13:14 JST, November 6, 2021
Dear Troubleshooter:
I’m a woman in my 20s who is a company employee. I have a child who is a little over a year old. I also got divorced a year and a half ago, and I’m no longer directly involved with my ex-husband in any way. Despite this, I am still in contact with his family.
My child is my ex-husband’s parents’ first grandchild, and I think they’d like to see my child grow up. I’m an optimist who doesn’t dwell on the details, so for me, I really enjoy talking to his family. I especially love my ex-husband’s older sister, with whom I still go out and have lunch on my days off.
I just got invited to that older sister’s wedding and I really want to be there to celebrate this time in her life, but my ex-husband will be there too, which complicates things.
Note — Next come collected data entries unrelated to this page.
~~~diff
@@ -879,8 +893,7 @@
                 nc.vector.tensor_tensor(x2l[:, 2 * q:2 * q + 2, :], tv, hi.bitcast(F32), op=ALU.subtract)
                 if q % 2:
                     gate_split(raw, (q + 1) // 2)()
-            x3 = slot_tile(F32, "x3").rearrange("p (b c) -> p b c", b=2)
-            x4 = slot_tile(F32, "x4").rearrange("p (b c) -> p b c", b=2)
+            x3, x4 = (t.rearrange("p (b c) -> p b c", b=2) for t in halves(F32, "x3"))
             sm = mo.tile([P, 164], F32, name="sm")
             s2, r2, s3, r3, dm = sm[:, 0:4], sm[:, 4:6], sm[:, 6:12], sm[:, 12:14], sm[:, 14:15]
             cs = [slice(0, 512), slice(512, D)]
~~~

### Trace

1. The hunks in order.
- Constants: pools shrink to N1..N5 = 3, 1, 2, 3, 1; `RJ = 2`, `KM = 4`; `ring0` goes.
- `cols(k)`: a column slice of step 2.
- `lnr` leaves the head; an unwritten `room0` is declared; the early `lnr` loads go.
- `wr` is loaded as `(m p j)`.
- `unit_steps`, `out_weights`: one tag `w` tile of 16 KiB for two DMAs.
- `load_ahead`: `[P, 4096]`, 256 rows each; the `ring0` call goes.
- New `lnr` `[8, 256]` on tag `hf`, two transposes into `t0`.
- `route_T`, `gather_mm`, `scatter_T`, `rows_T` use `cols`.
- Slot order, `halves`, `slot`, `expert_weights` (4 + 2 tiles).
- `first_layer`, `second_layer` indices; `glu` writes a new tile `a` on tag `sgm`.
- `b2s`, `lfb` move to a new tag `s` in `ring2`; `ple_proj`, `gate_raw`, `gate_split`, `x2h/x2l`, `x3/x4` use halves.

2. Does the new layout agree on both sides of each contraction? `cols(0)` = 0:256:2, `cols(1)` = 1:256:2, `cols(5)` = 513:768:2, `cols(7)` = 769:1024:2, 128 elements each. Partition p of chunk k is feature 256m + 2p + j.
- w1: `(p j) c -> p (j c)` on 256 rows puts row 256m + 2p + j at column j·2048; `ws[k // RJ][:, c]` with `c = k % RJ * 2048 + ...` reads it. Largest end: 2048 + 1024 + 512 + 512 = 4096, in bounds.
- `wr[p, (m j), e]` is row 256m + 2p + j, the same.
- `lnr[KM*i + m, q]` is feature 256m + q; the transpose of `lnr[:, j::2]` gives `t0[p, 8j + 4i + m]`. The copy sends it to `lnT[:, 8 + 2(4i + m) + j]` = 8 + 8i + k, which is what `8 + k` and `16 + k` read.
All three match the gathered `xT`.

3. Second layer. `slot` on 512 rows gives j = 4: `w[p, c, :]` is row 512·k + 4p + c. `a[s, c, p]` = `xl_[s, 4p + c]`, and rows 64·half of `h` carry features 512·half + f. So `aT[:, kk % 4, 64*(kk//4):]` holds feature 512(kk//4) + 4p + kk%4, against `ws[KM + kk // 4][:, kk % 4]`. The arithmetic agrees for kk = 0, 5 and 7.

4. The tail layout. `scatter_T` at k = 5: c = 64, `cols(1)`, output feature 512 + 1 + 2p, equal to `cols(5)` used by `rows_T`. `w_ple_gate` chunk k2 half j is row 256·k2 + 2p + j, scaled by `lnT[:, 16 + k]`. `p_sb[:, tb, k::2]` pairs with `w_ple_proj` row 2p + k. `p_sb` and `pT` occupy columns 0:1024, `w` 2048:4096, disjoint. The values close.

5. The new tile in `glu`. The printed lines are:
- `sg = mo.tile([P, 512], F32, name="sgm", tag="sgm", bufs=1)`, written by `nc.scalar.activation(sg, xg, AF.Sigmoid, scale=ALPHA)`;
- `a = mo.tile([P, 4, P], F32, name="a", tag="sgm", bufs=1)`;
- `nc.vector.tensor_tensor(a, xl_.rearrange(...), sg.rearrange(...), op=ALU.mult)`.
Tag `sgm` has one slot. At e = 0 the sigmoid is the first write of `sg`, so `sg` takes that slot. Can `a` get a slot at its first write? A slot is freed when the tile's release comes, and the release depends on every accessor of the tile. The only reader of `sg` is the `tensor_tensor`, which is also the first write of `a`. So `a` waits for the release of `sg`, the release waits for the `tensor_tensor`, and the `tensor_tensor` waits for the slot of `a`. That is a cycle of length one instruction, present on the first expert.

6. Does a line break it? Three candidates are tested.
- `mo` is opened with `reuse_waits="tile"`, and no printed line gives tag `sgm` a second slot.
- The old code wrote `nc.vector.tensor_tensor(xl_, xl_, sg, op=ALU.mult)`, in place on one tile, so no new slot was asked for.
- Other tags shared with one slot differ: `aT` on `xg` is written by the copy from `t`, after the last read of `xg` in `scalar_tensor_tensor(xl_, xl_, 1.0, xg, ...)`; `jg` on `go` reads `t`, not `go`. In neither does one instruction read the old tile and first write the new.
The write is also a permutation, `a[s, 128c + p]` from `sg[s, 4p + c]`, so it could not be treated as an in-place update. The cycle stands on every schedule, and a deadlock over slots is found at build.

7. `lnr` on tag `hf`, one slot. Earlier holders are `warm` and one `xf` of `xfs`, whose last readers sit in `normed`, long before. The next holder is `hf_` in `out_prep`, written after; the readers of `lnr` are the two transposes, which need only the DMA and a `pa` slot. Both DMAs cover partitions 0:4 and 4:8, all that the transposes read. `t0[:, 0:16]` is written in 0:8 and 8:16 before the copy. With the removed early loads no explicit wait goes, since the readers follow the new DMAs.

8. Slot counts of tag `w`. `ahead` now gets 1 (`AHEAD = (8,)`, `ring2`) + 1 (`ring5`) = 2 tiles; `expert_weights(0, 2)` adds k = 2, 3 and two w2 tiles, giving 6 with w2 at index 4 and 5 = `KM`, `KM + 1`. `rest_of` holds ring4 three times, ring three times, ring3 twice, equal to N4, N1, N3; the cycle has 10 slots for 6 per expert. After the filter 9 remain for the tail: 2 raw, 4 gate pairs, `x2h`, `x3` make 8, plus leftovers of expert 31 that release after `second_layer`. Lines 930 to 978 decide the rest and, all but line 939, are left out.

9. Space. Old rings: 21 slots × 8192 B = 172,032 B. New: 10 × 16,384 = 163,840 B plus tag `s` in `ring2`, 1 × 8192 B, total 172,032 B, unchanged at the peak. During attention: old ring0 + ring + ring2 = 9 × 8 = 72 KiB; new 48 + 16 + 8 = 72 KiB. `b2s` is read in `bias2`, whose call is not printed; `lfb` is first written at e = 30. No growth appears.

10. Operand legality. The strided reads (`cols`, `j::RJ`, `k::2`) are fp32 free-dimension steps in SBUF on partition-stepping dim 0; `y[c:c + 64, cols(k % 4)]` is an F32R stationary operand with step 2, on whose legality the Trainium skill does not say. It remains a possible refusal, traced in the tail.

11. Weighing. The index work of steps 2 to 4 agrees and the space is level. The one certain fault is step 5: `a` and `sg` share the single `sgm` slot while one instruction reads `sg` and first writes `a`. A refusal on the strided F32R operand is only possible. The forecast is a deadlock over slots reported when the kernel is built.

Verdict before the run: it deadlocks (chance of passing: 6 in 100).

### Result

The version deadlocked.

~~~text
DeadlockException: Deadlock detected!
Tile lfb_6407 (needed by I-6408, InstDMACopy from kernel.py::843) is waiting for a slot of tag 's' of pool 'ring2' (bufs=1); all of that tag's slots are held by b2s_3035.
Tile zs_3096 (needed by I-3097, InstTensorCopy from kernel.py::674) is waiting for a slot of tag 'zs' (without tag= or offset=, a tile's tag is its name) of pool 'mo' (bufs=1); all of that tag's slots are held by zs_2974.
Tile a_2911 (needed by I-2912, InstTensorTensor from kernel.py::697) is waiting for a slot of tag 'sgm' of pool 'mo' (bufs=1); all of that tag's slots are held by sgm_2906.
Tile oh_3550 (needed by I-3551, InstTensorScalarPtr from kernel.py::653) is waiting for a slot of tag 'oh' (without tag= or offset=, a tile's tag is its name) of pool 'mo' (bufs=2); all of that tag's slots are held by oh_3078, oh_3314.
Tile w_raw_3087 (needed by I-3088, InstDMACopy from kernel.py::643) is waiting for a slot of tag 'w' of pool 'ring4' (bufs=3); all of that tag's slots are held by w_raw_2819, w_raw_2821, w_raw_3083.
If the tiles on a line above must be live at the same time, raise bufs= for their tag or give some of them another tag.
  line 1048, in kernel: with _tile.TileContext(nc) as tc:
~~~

I’m grateful to my ex’s family for continuing to care about us and wishing for our happiness even after the divorce. I don’t think I’d be wrong whether I went or not, which is what’s actually making it harder for me to RSVP. I would really appreciate some advice.
— C, Hyogo Prefecture
Dear Ms. C:
You got divorced about the same time you gave birth, right? And you are not involved with your ex-husband in any way. There isn’t any sort of communication and there’s no child support being paid, is there? Those are quite the circumstances to find yourself in.
Despite this, you’re still communicating with his family. I can understand them wanting to see their grandchild grow up, but I feel like that’s not enough to justify this. On top of that, you going to this wedding tells not only the older sister’s husband but also his family and friends about you and your child. Even you, the optimist, sensed something about this was off enough that you included it in your letter.
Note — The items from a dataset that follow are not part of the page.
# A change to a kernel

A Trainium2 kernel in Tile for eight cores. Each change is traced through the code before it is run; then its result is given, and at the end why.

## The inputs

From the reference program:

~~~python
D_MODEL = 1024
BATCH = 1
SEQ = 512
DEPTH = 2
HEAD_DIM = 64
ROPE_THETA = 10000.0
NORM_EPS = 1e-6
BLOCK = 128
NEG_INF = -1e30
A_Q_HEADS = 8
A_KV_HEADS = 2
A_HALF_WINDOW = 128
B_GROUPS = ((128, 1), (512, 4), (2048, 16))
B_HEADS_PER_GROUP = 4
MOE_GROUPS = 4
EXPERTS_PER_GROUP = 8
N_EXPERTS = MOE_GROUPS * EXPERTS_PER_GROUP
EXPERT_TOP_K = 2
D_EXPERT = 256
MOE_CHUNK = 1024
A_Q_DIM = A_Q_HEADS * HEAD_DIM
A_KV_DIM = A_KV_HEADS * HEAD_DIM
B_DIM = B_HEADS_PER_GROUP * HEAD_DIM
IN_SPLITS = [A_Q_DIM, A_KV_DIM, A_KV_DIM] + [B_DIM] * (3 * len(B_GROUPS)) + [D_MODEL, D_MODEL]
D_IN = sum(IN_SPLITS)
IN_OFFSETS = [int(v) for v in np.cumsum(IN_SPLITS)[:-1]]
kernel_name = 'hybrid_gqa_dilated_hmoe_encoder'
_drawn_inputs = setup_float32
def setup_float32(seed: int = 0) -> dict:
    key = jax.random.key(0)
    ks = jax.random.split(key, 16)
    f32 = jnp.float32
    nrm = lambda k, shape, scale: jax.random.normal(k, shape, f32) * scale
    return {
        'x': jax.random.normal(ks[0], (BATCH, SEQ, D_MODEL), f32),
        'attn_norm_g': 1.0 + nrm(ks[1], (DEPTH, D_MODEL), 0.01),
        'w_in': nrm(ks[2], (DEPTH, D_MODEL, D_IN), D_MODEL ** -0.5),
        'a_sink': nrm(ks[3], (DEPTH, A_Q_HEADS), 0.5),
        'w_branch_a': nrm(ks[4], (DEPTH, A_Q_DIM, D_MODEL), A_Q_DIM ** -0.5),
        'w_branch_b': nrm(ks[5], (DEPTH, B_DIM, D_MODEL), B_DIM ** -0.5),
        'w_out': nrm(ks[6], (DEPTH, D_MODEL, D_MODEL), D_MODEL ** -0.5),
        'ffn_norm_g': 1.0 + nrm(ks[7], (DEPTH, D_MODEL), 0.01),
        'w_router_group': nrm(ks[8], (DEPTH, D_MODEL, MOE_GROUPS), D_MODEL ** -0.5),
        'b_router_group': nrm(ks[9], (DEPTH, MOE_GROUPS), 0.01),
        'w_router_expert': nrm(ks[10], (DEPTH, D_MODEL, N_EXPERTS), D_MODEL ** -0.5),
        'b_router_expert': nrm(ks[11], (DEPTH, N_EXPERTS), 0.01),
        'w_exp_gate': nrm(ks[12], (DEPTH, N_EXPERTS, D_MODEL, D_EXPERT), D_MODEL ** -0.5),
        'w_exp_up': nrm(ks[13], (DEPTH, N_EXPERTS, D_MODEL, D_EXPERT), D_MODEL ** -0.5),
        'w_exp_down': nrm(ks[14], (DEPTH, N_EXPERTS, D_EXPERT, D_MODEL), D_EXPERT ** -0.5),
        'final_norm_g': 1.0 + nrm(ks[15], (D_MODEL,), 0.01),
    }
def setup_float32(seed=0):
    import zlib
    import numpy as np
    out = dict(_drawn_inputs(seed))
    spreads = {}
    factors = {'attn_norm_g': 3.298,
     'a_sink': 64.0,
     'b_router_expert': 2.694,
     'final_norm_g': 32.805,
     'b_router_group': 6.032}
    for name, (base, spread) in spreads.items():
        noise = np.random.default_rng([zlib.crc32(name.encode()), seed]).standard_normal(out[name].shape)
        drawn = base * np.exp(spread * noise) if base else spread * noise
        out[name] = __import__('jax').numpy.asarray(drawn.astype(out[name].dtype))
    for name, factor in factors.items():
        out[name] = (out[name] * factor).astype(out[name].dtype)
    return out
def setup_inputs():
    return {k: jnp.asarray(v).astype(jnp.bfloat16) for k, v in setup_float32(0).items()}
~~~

You are still young, and you can’t rule out getting married again. If that were to happen, do you think his family would happily see you and your child off into your new life?
Pain walks hand-in-hand with divorce. Divorce doesn’t just mean the husband and wife become strangers; it means both families cutting ties. I think his family just can’t accept this. I think if you keep letting them see their grandchild, that risks having your child one day taste the pain of saying farewell to them.
I think you need to reflect on not only whether you should attend the wedding, but on whether you should continue communicating with his family. Please think about your future, not your past, and decide what to do.